A culture of excellence – Do you rent or own?

  • Published
  • By Chief Master Sergeant Gerardo Tapia
  • Command Chief, Air Education and Training Command
Military service culture has always had deep roots in tradition, history and folklore. Over time, policies, people, geography, circumstances and tragedies can also influence the panorama of our essence and shape the way we live, fight and behave. After the last ten years, no one can say that our Air Force fights from the rear. Who would have ever thought that we now have more vehicle operators with combat experience than we have combat controllers? A mid-eighties sedentary military lifestyle has been replaced with one where we place a high value on speed, precision, education, technology and individual fitness. One thing, however, that has remained constant over time is our culture of excellence and our persistence to never give up. No one I know or associate with wakes up every morning wondering what they can purposely break or make worse. We don't train, practice, teach, mentor or coach expecting to lose. We just don't settle for second place, it's just not in our DNA.

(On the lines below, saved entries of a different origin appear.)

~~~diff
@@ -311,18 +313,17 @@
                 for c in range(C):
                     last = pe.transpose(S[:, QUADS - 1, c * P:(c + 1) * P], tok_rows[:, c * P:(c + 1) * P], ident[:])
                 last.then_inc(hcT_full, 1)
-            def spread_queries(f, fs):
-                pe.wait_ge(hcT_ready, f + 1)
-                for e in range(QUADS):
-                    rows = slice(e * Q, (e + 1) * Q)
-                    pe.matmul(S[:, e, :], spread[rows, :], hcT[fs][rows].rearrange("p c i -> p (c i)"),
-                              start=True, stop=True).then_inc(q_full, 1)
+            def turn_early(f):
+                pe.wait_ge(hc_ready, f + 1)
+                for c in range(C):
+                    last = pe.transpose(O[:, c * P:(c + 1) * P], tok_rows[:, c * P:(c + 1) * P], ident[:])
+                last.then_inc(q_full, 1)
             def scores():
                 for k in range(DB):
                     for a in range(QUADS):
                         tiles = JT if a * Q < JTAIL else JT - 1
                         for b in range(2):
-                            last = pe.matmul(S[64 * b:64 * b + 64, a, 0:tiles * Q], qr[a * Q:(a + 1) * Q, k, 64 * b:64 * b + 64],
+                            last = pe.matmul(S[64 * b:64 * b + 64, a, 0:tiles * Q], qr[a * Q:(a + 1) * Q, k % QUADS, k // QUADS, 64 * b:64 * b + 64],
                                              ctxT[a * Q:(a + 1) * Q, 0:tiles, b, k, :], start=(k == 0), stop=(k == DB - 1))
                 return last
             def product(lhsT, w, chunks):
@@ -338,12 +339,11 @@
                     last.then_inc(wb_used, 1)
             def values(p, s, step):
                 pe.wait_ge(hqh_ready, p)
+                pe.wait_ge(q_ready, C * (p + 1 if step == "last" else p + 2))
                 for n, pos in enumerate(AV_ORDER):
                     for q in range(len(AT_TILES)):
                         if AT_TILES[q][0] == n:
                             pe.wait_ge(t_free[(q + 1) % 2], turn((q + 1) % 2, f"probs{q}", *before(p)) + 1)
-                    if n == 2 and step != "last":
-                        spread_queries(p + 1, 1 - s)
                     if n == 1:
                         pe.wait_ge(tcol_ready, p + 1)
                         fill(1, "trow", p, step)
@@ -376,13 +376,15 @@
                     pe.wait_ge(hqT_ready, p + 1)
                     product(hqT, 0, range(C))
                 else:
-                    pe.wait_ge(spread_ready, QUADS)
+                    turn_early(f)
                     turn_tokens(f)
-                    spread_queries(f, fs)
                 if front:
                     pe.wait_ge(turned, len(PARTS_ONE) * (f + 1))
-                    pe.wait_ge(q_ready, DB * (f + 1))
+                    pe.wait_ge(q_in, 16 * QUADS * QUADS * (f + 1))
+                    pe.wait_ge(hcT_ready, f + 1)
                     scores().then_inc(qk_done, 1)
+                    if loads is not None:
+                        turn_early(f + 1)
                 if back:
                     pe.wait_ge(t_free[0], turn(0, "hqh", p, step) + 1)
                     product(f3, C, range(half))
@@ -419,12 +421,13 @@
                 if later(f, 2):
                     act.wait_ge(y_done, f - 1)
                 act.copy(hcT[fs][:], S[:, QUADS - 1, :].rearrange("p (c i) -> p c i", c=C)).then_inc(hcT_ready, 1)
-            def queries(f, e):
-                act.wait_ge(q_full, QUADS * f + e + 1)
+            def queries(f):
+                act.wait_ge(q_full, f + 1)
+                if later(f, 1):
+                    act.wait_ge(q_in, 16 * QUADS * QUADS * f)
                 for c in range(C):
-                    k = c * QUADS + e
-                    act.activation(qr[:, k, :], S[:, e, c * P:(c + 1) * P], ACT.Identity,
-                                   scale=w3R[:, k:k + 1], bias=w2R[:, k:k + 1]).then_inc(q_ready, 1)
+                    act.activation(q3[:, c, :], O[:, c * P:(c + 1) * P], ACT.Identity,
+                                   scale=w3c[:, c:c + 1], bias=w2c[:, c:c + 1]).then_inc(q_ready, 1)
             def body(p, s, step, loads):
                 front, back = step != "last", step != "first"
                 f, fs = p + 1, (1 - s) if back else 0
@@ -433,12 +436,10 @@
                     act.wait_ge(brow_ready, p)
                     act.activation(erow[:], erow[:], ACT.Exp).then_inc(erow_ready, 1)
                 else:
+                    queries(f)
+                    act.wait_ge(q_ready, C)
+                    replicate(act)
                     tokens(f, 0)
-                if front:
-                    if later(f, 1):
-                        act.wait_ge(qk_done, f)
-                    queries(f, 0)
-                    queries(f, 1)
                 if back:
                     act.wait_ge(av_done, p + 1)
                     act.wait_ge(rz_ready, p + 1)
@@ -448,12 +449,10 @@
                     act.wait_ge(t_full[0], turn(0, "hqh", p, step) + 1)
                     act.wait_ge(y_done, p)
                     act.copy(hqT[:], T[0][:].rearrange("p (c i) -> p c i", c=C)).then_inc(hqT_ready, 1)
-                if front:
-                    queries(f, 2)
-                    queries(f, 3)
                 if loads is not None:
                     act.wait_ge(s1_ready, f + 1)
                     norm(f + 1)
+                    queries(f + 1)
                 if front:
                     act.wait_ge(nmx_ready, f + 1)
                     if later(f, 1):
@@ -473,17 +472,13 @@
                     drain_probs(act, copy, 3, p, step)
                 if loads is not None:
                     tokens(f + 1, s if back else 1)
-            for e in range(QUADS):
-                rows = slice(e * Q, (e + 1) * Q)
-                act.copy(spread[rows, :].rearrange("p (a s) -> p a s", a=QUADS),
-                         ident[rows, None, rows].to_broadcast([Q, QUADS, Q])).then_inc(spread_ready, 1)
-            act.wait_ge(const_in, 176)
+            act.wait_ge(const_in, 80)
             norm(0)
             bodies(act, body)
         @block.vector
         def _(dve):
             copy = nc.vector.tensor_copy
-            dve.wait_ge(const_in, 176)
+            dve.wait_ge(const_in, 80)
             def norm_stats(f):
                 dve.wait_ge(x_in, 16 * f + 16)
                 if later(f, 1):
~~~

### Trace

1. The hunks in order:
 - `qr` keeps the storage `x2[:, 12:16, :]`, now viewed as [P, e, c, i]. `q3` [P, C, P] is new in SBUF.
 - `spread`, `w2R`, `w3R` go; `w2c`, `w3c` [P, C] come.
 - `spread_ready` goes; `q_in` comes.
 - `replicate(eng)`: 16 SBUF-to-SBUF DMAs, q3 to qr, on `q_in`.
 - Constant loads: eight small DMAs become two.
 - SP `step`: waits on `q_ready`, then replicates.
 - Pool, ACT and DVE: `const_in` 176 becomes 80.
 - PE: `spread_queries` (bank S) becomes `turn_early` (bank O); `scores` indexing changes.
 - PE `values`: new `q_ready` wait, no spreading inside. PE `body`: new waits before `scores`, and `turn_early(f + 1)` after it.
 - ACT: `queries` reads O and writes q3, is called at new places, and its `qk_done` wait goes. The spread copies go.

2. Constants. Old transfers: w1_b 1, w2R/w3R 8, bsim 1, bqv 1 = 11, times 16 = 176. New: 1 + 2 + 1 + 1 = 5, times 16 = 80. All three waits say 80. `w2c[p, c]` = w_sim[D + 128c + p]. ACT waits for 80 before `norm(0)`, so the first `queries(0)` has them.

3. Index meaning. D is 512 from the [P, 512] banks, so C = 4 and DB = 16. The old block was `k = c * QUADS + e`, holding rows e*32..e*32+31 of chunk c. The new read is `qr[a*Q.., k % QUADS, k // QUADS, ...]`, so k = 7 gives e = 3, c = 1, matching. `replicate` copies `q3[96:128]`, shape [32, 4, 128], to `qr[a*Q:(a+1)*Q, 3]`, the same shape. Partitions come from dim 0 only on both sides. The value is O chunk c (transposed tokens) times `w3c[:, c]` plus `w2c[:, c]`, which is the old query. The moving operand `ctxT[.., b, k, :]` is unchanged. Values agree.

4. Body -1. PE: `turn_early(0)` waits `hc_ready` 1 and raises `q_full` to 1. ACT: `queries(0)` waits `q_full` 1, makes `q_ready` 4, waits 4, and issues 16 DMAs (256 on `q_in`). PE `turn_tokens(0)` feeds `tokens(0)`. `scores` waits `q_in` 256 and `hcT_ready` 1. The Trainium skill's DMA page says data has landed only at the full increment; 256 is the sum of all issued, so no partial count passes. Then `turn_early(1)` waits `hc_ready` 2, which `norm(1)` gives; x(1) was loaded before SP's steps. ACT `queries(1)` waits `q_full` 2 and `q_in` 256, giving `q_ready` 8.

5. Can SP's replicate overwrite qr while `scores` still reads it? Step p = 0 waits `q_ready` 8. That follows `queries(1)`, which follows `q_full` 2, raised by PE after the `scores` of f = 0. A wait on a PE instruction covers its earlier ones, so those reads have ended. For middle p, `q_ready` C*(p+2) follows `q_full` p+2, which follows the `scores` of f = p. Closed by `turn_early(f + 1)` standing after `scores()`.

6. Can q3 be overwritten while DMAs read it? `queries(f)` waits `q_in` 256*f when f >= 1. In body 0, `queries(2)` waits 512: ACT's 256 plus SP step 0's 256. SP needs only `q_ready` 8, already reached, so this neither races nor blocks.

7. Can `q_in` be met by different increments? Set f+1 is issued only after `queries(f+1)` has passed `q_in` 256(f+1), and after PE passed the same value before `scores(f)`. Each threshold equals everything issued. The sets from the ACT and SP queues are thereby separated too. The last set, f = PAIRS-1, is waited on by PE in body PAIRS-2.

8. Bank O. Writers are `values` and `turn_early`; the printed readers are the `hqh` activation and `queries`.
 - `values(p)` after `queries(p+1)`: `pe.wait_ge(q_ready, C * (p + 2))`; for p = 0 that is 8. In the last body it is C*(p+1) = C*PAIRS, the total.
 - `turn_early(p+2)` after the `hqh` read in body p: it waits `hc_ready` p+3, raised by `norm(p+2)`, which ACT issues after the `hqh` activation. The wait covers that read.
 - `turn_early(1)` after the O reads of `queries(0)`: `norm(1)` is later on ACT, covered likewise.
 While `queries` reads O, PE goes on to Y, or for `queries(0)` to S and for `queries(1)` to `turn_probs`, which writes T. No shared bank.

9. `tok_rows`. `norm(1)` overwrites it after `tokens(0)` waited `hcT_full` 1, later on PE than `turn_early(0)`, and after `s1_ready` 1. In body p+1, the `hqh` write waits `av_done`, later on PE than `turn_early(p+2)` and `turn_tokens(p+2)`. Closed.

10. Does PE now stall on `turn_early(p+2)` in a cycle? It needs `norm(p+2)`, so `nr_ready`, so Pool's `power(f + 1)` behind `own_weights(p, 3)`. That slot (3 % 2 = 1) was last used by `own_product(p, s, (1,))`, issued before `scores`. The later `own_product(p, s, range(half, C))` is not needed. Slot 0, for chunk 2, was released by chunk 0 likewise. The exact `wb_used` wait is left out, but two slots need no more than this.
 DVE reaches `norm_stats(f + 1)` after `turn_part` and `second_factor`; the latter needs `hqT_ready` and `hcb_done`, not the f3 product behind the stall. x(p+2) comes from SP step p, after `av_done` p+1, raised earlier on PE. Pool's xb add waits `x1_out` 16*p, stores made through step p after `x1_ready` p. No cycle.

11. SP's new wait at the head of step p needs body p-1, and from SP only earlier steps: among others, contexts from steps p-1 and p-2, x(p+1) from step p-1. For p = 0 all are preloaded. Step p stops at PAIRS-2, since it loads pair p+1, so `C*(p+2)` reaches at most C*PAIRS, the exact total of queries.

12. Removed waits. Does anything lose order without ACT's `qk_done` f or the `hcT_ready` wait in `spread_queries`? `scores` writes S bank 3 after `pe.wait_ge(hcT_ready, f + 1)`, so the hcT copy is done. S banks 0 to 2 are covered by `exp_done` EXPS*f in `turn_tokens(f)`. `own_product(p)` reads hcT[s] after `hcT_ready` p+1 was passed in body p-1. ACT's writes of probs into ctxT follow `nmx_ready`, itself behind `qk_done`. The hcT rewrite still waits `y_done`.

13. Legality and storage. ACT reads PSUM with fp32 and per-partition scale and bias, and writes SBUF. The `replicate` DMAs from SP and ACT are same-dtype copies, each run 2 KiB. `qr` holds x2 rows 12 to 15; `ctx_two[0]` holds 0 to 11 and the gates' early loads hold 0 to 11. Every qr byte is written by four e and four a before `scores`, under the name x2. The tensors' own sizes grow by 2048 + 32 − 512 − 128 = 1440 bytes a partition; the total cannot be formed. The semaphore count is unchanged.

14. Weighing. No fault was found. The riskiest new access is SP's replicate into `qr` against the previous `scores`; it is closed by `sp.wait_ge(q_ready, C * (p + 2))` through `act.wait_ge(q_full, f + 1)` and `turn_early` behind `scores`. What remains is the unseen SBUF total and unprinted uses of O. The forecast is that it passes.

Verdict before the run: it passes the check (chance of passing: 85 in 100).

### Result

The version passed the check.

Organizations, businesses or sports teams that have long histories of success often share common traits. Some of these traits include cultivating and developing internal talent, practicing, enhancing and solidifying the foundation that make them a winning team or successful organization. They foster the "team" versus the "individual" concept. They become experts in the fundamentals, the blocking and tackling of their business enterprise. Many recognize and applaud the "extra" effort regardless of whether it was personal or team driven. They reward positive results and hold each other accountable for when the team falls short. How is our Air Force spirit and warrior culture any different?

From the moment many of your young recruits step off the bus at Joint Base San Antonio-Lackland they are challenged with "fitting in". New clothes, language, standards, accountability and teamwork are stressed at every juncture of training. We talk about "Excellence" all the time...but after you've been around the block once or twice, how do you maintain an edge and a culture of excellence? Well first, it needs to be more than attitude, it needs substance. Don't get me wrong; the right attitude is important, but it needs to be backed up by a solid day-to-day performance, personal accountability, self-discipline and motivation to be at the top of your game. Swagger and confidence are nice but mean nothing without results and the hard work that goes with it.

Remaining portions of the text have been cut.